What is your biggest goal? Where do you see yourself in 5 years from now?
My biggest goal, in the near term, is to complete what we have started at Lendi Group — to build a genuinely AI-native financial services platform that changes the experience of buying and owning property in Australia in ways that are felt by real people making real decisions. We are targeting June 2026 for full AI-native operation, and the ambition beyond that is to scale what we are building into something that defines the standard for intelligent financial services in this market and potentially beyond. In five years, I see myself continuing to operate at the intersection of technology strategy, business transformation, and people leadership — whether that is continuing to grow within Lendi Group as it scales, or taking those capabilities into a broader context. I am deeply committed to the Australian technology ecosystem, and I believe there is a generational opportunity right now for Australian organisations to compete globally on the strength of their AI capabilities, not just their market access. On a personal level, I want to continue investing in the next generation of technology leaders — mentoring, contributing to the dialogue on responsible AI and cybersecurity, and helping to raise the standard of technology leadership in Australia. The recognition I have received through forums like the Australian Cyber Awards reinforces my conviction that leadership in this domain carries an obligation to give back, and that is something I intend to do with increasing commitment over the next five years.
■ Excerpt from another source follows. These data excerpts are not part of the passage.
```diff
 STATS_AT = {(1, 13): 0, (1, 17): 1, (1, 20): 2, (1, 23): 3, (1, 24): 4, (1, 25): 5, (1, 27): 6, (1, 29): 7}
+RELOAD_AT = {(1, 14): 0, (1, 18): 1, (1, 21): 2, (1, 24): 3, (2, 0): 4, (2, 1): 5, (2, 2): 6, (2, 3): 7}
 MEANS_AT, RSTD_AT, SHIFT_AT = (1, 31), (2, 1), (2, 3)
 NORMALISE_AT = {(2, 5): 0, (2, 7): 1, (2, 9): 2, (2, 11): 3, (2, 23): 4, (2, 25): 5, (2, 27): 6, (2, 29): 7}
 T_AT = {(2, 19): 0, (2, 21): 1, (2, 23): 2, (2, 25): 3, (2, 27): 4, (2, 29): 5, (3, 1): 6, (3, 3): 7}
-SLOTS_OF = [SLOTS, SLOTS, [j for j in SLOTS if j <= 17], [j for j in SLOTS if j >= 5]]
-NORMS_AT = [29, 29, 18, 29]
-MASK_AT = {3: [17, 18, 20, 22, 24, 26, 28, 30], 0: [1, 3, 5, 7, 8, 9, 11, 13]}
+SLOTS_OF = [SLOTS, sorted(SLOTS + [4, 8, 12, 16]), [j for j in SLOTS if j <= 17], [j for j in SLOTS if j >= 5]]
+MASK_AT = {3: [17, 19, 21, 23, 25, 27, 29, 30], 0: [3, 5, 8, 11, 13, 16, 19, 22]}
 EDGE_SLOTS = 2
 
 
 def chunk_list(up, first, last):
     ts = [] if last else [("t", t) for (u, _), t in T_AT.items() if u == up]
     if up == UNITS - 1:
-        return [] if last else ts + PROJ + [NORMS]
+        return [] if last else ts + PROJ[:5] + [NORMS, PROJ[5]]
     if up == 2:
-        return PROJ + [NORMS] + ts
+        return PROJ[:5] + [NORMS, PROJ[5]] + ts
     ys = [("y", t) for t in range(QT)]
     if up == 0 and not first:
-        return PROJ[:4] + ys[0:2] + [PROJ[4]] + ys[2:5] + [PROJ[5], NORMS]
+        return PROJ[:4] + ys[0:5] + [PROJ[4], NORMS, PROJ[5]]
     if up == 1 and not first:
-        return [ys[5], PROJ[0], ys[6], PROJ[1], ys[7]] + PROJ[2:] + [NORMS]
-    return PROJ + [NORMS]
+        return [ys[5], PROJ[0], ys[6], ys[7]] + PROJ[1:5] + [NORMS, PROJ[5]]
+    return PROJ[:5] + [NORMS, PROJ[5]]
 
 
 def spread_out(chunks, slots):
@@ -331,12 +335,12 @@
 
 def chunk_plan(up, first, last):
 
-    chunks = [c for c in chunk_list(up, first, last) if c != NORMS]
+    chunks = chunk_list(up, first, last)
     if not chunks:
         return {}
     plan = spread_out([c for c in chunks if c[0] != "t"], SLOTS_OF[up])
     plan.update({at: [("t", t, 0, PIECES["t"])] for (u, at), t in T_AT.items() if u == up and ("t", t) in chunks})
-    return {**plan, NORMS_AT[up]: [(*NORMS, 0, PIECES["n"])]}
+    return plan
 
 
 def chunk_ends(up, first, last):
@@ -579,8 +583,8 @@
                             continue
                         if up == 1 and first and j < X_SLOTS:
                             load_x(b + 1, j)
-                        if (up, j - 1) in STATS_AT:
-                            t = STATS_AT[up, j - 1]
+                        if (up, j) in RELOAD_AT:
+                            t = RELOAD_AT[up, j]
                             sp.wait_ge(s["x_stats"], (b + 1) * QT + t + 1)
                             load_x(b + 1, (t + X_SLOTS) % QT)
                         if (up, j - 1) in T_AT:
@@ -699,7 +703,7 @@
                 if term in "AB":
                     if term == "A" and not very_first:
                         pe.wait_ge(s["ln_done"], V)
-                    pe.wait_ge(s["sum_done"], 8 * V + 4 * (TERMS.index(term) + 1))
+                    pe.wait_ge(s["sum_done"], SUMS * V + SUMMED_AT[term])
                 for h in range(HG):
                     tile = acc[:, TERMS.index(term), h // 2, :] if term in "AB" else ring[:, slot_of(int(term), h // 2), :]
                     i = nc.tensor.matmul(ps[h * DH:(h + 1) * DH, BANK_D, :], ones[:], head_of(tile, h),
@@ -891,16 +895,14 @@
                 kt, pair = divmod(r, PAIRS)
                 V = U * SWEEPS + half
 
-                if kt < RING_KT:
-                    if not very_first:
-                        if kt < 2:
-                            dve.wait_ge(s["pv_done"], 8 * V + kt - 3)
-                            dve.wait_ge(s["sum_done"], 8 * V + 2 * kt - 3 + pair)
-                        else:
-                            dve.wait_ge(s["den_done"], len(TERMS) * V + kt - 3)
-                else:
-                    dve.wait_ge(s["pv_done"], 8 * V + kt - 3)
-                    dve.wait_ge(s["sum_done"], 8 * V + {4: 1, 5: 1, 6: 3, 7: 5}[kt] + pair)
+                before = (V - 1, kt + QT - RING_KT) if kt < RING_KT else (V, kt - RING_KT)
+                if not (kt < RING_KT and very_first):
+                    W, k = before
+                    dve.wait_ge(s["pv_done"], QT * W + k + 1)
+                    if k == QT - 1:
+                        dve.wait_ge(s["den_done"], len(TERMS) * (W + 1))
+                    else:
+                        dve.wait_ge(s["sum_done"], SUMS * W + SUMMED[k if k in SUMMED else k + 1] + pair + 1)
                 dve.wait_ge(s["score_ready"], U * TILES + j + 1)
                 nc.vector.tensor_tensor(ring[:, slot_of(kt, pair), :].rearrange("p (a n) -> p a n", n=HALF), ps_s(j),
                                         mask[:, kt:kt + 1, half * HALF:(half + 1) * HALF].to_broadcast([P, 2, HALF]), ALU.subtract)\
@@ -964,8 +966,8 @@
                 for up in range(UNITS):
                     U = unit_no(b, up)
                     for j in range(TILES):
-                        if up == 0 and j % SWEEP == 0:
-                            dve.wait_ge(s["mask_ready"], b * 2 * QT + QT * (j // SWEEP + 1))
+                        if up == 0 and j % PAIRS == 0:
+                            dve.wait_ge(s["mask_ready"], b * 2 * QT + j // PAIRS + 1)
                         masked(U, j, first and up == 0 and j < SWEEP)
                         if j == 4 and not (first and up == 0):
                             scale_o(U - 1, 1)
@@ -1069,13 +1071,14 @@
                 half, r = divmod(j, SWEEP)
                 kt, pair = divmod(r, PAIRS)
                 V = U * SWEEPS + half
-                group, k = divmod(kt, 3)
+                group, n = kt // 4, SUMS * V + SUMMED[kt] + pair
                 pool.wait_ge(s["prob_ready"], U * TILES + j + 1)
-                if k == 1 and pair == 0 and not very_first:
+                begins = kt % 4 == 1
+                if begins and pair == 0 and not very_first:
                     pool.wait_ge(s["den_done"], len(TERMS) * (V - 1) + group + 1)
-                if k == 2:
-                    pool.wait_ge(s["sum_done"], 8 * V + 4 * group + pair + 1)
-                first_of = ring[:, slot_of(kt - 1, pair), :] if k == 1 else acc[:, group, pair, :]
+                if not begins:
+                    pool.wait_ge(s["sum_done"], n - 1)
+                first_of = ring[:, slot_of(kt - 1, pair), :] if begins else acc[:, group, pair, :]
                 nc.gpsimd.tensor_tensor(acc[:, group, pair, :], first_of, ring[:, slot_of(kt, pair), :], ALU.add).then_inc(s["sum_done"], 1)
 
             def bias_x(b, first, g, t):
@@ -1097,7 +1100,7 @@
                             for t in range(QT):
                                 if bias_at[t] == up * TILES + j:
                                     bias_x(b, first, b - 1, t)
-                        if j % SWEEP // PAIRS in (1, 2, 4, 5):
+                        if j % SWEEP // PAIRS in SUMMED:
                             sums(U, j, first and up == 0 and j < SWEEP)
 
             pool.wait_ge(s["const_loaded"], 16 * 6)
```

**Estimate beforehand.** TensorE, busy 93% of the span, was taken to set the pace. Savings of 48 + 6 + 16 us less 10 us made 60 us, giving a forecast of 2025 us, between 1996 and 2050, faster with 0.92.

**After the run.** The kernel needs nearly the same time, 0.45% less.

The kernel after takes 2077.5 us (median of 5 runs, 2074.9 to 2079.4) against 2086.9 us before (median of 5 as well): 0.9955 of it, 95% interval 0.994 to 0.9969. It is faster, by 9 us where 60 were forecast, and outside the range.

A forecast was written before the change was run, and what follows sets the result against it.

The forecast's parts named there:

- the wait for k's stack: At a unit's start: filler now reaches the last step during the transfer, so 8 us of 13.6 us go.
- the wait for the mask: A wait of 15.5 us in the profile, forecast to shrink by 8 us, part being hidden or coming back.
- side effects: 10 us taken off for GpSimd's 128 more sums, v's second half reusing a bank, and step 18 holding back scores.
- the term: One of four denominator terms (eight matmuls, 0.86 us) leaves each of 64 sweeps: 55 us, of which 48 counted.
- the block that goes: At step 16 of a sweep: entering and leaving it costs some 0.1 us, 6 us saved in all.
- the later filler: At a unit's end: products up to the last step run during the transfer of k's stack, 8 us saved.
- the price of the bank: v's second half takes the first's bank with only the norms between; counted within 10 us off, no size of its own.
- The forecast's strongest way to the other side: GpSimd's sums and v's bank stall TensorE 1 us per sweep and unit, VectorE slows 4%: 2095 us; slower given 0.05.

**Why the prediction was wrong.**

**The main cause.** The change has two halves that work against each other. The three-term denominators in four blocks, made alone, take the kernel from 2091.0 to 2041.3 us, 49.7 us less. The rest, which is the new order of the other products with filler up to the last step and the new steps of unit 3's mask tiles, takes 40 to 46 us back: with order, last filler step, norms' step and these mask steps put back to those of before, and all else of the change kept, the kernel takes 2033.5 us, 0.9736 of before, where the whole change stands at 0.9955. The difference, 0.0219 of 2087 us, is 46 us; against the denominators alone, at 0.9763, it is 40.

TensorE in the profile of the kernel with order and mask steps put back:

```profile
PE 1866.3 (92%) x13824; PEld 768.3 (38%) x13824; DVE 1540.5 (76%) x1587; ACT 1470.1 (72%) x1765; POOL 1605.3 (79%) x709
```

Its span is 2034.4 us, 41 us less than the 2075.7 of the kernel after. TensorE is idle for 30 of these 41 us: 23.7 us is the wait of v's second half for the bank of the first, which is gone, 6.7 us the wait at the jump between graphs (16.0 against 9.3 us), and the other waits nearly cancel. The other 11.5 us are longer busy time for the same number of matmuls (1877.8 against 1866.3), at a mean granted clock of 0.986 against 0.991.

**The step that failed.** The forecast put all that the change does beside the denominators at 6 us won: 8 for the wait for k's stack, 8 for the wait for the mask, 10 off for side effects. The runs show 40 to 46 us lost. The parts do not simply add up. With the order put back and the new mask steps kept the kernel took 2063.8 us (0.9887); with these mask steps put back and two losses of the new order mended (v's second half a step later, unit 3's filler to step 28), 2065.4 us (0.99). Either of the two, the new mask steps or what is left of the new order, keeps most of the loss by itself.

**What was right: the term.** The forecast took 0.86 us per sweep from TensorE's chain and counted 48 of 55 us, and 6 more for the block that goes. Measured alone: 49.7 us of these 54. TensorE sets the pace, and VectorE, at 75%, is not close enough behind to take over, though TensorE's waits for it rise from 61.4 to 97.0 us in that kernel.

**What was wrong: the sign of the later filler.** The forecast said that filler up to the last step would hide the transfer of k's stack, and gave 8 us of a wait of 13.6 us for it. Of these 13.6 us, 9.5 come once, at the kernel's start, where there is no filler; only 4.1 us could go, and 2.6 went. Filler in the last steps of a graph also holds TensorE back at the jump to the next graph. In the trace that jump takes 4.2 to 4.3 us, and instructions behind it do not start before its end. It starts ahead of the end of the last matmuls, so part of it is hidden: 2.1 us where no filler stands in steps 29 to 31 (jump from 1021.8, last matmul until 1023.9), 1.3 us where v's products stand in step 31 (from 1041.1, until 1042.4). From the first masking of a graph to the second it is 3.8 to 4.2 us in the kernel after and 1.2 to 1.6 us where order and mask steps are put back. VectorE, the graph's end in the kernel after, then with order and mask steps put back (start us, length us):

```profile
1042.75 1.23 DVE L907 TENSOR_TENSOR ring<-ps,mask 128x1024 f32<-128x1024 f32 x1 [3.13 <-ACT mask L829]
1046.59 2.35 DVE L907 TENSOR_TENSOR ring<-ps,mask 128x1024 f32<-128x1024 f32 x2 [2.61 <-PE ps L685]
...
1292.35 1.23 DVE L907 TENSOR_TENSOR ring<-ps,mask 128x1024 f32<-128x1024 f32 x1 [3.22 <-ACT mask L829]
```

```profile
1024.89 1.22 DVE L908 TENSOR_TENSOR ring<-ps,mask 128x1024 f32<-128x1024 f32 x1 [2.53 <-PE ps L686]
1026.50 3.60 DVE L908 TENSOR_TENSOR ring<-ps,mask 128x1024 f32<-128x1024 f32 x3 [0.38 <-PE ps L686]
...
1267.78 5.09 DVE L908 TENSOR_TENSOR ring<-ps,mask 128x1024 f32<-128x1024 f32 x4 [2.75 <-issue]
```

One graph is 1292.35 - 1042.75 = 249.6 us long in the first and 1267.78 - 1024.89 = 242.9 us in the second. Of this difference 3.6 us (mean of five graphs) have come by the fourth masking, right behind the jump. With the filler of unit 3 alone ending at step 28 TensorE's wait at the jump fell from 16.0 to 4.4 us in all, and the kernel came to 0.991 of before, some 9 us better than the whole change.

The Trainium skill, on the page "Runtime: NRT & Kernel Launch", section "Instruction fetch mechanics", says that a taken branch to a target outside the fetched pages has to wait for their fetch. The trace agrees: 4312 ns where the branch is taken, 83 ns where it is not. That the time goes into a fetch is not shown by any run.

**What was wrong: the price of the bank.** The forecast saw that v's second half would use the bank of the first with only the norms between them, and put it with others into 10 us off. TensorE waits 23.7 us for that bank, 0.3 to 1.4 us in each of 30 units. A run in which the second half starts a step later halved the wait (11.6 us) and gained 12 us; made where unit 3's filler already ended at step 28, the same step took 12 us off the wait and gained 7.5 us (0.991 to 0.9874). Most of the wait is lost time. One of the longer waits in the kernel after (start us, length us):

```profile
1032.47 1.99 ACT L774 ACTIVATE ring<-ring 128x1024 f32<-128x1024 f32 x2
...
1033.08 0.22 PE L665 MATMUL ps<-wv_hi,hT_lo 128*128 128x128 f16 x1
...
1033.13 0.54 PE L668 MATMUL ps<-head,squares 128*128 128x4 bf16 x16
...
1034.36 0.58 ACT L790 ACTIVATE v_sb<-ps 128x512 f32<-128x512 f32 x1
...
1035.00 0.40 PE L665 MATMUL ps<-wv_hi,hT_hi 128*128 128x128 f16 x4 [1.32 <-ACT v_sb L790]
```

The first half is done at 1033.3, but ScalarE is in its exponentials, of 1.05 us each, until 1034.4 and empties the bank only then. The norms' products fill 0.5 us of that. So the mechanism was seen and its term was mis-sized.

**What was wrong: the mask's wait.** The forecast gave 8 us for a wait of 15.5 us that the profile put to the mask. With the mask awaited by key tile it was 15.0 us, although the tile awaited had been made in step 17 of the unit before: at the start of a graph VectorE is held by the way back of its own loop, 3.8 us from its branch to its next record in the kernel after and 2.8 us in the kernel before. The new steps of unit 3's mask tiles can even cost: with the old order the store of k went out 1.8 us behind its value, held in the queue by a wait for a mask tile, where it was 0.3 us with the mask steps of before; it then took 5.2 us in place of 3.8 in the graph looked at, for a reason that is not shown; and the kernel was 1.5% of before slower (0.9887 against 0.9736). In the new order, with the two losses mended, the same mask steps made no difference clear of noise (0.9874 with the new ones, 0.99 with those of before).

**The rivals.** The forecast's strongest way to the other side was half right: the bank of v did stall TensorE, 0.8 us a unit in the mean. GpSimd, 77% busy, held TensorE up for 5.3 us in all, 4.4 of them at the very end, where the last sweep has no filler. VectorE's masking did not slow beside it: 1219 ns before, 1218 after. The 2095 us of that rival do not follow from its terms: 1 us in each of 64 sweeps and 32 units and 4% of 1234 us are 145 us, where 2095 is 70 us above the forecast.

If you could put one sentence about AI on the wall of every IT and security war room, what would it say, and why is that message critical for leaders today?
The sentence I would put on every wall is this: AI amplifies what already exists — so the quality of your data, the clarity of your purpose, and the integrity of your controls will determine whether it becomes your greatest asset or your greatest liability. The reason this message is critical is that there is an enormous amount of noise in the current conversation about AI — excitement, fear, hype, and genuine uncertainty — and very little of it is grounded in first principles. Organisations are deploying AI into contexts they do not fully understand, on data foundations they have not adequately cleaned or governed, without clear accountability structures for the decisions those systems make. The result is not neutral: it is actively dangerous, because AI operating on flawed inputs or within weak governance frameworks does not fail quietly — it scales its failures. The antidote is not caution for its own sake. It is disciplined foundational work: investing in data quality, building explainability into AI-powered decisions, embedding security and privacy into the AI architecture from the start, and ensuring that every AI deployment has a clear owner and a clear accountability framework. At Lendi Group, this is exactly the philosophy we have applied — building the operational data layer before deploying the intelligence layer, so that the speed and quality of what we build is grounded in a solid foundation. That sequence matters enormously, and it is a lesson I would share with any leader navigating this terrain.